Me
da miedo el avión. Un miedo horroroso. Pero no volar, que es
una maravilla. Me espantan dos aspectos del avión a los que
nadie les tiene pavor, a saber:
1.- Ese taxista loco de una
ciudad desconocida que te lleva al aeropuerto a 150 kilómetros
por hora a través de una autopista sobrecargada. La montaña
rusa es nada al lado de un taxista alemán camino del aeropuerto
de Francfort. Es más probable tener un accidente de automóvil
camino del aeropuerto que sufrir un siniestro de aviación.
2.- La clase turista en los
vuelos transoceánicos. Los esclavos de Costa de Marfil que
llevaban a las Antillas en los barcos negreros iban en gran
clase si los comparamos a cómo vamos en turista a Nueva York o
a Buenos Aires, como piojos en costura, nueve o doce horas
engarrotados en un asiento de dos cuartas de ancho, con las
rodillas pegadas a la fila delantera.
En esta sociedad tan protectora
de los derechos humanos, no sé como no hay una ONG que defienda
a los viajeros en turista que vuelan a América o Asia. Dicen
que la tortura ha desaparecido en el mundo. Mentira. Quienes tal
dicen no han ido en turista a Nueva York. Ni el más refinado de
los tormentos chinos es comparable al que sufre el viajero, y
nada digo si va encajonado en las filas centrales de un Jumbo.

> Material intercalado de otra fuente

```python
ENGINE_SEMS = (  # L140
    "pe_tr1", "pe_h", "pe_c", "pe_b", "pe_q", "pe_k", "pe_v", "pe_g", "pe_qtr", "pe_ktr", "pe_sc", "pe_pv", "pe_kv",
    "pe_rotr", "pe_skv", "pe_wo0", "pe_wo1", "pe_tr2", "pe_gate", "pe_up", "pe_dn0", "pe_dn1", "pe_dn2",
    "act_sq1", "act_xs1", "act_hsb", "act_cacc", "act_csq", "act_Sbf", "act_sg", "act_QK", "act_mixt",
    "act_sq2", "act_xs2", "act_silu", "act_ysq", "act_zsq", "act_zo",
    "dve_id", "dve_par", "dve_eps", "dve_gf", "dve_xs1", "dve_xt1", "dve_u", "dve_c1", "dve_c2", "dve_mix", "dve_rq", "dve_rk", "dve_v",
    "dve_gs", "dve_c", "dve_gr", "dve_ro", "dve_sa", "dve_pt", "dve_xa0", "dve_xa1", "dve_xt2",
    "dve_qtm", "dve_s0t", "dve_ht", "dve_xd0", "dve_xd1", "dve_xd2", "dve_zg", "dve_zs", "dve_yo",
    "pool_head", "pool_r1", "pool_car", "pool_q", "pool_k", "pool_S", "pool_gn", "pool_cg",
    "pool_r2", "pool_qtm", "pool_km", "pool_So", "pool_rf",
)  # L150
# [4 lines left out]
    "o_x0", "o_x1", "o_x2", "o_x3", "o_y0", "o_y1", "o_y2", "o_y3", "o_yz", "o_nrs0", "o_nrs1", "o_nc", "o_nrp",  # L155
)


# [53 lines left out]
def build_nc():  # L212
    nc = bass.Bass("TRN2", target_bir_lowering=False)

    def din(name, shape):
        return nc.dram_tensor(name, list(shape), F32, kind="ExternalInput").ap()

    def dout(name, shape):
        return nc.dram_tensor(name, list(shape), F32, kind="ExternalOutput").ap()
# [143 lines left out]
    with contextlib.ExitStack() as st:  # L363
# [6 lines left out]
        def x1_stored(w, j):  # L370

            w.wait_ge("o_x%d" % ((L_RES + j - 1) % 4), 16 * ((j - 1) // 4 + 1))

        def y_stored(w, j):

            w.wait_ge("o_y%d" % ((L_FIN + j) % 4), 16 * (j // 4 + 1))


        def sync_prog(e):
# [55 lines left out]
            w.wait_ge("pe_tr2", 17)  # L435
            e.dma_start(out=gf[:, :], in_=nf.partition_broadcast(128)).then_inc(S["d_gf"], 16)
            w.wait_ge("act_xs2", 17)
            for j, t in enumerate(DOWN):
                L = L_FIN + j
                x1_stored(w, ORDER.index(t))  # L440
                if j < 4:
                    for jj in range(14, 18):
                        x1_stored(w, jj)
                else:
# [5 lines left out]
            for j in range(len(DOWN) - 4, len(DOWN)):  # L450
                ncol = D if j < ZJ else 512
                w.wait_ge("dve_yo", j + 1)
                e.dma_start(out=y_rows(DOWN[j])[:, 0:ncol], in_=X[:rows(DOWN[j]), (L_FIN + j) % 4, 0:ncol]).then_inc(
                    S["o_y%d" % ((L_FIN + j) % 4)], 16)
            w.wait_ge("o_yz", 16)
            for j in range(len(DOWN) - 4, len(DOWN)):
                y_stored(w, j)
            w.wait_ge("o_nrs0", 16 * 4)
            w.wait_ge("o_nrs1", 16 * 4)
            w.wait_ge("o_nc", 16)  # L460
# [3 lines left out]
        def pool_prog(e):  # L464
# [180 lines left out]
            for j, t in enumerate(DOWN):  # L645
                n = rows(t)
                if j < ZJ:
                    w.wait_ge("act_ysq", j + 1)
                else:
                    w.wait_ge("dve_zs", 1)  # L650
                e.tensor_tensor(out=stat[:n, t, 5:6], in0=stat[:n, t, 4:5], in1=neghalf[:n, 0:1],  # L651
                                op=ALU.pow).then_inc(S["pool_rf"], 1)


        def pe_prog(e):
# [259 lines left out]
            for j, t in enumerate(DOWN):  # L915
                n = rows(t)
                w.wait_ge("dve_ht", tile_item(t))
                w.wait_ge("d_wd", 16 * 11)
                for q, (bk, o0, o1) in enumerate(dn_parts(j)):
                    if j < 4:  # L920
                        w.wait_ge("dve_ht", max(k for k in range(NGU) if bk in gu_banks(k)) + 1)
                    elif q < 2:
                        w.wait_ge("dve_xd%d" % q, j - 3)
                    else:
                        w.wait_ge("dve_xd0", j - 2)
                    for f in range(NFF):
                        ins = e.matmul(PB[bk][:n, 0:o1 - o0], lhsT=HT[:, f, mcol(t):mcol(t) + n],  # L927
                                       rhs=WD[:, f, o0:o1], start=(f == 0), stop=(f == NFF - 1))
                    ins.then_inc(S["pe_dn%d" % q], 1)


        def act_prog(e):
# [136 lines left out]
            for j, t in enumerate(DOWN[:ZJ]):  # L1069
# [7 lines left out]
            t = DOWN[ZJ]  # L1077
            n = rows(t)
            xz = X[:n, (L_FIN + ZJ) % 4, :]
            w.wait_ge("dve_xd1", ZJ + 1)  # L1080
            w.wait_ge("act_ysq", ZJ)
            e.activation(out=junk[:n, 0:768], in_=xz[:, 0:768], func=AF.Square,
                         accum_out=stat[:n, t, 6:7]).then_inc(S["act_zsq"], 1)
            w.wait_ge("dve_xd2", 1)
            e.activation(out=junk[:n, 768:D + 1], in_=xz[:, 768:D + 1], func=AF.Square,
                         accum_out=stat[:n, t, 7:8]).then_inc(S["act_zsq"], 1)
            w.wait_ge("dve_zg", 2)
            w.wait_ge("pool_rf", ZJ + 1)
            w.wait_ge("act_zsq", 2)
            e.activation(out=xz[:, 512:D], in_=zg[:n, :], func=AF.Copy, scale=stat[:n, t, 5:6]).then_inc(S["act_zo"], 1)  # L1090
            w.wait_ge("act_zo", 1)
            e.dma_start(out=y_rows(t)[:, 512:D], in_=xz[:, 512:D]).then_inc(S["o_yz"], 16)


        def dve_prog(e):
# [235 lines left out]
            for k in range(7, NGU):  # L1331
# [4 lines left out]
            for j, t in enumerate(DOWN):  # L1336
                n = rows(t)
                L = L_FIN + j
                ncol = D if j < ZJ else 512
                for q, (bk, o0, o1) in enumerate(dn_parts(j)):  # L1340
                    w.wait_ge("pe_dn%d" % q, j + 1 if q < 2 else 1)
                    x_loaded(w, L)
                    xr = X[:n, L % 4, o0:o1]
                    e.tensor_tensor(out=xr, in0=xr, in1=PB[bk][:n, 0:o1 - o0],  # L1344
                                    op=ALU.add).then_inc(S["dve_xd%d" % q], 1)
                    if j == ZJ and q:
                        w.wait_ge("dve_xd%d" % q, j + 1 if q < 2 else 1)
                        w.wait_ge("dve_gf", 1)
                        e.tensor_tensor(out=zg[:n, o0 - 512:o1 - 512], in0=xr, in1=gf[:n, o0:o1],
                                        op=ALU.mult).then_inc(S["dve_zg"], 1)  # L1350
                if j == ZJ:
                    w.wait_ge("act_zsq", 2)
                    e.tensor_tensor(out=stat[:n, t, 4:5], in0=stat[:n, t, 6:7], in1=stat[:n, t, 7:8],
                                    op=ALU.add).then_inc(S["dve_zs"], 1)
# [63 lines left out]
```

Esta tortura tiene ya hasta sus
caídos ilustres. Le podemos poner nombre a las víctimas del
tormento contemporáneo del tráfico de esclavos de las
servidumbres nuestro tiempo que han de viajar en clase turista.
Don Ángel
Martín Municio, presidente de la Real Academia de Ciencias
Exactas, Físicas y Naturales y vicedirector de la Española, ha
muerto de resultas de este crimen contra la Humanidad que está
pidiendo a gritos un juez Garzón. Claro que con su curiosidad
juvenible a sus 78 años y sus ganas de trabajar, lo de don
Ángel fue tentar al diablo, en su ilusión por preparar el
Congreso de las Academias de Ciencias. Tras superar 14 horas de
suplicio nunca mejor dicho chino en el Pekín-Amsterdam, enlazó
con otro vuelo a Madrid, y sin salir de Barajas tomó, siempre
en turista, al avión de San Juan de Puerto Rico, quién sabe si
con el tormento añadido de la escala en Santo Domingo. A la
vuelta de estos tormentos, don Ángel entregó su inquieta alma
a Dios. Todo fue por una maldita confusión de billetes, que se
lo extendieron de turista cuando debía haber sido en
preferente. Eso es lo normal en España para un científico y un
apasionado de la utilización de los recursos de la
digitalización para el esplendor de nuestra lengua. Si en vez
de un científico de prestigio mundial en preparación de un
congreso mundial de Ciencias hubiese sido una
pelandusca que venía a contar sus mentiras de alcoba y de
partes pudendas en una televisión, seguro que le habrían
mandado un billete en gran clase. Quien con tanto sentido común
fustigó las tonterías y absurdos de nuestra sociedad ha sido
paradójicamente víctima de ese atropello a los derechos
humanos llamado clase turista. La muerte viaja en turista.